### About this exercise:
Look through the records, and whenever a line includes the word "dtype", copy it.
——
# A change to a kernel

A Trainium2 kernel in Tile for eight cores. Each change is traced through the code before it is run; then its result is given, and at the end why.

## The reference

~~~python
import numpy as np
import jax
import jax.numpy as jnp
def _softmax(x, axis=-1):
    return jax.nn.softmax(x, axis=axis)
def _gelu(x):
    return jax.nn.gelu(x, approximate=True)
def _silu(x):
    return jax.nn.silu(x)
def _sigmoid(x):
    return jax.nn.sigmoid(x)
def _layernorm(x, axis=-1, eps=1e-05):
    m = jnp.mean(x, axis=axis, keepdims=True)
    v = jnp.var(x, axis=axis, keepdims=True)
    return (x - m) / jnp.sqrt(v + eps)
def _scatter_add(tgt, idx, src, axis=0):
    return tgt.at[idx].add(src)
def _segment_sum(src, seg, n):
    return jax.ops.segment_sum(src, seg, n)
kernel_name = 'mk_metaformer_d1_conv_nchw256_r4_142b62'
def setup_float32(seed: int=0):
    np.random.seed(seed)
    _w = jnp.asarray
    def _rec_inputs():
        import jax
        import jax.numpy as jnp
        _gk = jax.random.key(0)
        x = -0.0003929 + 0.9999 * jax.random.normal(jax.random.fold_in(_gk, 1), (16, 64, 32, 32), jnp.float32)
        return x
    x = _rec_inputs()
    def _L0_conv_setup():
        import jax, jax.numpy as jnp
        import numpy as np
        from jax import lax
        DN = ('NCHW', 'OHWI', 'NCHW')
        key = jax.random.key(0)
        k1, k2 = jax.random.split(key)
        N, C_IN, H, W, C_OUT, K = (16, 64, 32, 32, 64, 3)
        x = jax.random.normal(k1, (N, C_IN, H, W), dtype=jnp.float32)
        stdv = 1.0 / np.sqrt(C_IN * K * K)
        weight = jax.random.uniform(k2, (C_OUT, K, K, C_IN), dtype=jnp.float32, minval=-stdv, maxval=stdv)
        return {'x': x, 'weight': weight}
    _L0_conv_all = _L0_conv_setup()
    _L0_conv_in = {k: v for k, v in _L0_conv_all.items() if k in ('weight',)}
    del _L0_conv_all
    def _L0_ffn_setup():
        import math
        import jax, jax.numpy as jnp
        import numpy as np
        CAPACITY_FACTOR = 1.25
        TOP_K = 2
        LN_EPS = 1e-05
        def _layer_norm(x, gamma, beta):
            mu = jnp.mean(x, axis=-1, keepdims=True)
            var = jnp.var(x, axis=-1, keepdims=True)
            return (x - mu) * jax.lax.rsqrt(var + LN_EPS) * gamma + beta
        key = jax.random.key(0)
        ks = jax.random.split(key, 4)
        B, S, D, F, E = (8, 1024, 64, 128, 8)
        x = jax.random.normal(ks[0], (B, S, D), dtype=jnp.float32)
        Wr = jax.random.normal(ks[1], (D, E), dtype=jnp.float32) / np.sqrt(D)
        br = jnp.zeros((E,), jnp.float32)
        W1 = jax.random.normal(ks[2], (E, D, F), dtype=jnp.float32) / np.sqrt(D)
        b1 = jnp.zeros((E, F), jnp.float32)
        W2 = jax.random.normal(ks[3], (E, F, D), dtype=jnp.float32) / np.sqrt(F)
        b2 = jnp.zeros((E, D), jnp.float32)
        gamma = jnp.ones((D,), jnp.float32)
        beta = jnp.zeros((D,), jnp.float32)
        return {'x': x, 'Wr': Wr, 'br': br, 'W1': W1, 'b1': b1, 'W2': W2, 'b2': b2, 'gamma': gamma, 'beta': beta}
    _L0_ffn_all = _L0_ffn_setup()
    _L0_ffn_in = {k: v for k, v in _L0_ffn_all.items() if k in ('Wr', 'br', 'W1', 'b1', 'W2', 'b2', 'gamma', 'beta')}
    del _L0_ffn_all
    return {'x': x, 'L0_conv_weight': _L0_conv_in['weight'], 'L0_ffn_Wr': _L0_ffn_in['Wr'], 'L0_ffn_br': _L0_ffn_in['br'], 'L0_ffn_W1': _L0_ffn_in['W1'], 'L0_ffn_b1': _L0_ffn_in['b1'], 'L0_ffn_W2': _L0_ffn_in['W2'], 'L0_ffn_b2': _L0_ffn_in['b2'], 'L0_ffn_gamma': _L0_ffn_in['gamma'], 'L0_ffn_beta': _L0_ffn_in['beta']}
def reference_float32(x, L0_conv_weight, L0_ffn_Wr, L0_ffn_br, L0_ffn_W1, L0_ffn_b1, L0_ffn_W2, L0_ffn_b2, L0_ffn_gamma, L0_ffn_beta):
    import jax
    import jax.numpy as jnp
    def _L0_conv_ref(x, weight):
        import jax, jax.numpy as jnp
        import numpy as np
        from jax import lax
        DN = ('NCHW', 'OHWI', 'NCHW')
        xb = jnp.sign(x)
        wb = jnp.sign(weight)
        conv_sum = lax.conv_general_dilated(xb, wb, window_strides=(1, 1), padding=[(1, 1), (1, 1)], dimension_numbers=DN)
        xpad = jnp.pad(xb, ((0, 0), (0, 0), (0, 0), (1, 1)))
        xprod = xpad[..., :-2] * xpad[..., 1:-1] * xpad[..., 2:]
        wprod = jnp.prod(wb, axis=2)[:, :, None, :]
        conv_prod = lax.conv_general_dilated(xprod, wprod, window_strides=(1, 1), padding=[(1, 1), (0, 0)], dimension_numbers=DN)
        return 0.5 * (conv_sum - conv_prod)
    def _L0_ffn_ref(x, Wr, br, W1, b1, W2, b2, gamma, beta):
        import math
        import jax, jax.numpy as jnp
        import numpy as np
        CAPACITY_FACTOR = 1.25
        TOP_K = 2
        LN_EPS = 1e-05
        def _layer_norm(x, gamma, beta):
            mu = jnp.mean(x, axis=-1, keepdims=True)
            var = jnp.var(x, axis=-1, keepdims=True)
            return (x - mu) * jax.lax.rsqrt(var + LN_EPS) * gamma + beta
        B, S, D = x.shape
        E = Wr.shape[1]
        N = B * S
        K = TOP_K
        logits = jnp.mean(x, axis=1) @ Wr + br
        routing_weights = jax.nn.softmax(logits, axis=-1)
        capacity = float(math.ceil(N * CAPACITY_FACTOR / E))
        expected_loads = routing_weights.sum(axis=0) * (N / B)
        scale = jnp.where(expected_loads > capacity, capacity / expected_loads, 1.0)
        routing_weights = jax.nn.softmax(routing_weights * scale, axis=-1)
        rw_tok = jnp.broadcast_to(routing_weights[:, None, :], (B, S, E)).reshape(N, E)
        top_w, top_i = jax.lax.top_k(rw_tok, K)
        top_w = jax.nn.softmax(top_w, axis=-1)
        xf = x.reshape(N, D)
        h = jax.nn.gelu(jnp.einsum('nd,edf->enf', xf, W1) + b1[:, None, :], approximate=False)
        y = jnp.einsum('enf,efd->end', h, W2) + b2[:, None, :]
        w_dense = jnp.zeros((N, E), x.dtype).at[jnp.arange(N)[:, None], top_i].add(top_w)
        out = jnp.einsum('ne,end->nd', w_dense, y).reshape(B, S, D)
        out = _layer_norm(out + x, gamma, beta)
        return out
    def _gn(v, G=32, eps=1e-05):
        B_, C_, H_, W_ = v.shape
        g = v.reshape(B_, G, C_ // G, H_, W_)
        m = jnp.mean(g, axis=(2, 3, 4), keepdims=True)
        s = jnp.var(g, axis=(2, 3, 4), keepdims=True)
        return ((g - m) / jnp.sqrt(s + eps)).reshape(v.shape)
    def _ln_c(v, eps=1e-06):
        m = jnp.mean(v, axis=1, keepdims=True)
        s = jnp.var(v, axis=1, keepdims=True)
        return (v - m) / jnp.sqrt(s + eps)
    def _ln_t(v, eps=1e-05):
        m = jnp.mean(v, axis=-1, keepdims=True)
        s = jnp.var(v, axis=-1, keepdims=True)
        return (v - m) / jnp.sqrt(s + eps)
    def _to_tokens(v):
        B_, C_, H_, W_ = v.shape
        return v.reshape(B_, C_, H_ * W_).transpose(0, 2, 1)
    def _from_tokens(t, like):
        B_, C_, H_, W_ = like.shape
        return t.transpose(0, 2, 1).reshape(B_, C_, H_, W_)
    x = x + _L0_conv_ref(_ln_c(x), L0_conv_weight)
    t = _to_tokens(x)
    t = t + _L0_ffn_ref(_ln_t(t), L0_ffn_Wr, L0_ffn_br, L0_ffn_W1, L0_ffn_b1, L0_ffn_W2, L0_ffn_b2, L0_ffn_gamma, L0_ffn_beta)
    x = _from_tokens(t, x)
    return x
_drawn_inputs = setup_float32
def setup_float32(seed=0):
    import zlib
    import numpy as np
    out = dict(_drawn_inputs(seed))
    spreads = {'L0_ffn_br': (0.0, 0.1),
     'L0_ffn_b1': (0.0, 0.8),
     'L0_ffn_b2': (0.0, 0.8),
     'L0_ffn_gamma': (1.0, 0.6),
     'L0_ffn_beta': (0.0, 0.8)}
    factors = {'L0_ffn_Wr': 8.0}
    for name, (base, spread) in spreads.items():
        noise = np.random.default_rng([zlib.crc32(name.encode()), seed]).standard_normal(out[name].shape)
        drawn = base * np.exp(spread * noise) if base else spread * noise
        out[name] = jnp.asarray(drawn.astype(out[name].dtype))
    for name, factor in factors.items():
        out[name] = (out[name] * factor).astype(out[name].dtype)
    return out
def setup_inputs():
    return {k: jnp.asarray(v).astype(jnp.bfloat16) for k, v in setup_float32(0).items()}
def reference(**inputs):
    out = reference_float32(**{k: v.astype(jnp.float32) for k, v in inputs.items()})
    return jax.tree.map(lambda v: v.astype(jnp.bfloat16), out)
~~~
——
### Your response:
        x = jax.random.normal(k1, (N, C_IN, H, W), dtype=jnp.float32)
        weight = jax.random.uniform(k2, (C_OUT, K, K, C_IN), dtype=jnp.float32, minval=-stdv, maxval=stdv)
        x = jax.random.normal(ks[0], (B, S, D), dtype=jnp.float32)
        Wr = jax.random.normal(ks[1], (D, E), dtype=jnp.float32) / np.sqrt(D)
        W1 = jax.random.normal(ks[2], (E, D, F), dtype=jnp.float32) / np.sqrt(D)
        W2 = jax.random.normal(ks[3], (E, F, D), dtype=jnp.float32) / np.sqrt(F)
        w_dense = jnp.zeros((N, E), x.dtype).at[jnp.arange(N)[:, None], top_i].add(top_w)
        out[name] = jnp.asarray(drawn.astype(out[name].dtype))
        out[name] = (out[name] * factor).astype(out[name].dtype)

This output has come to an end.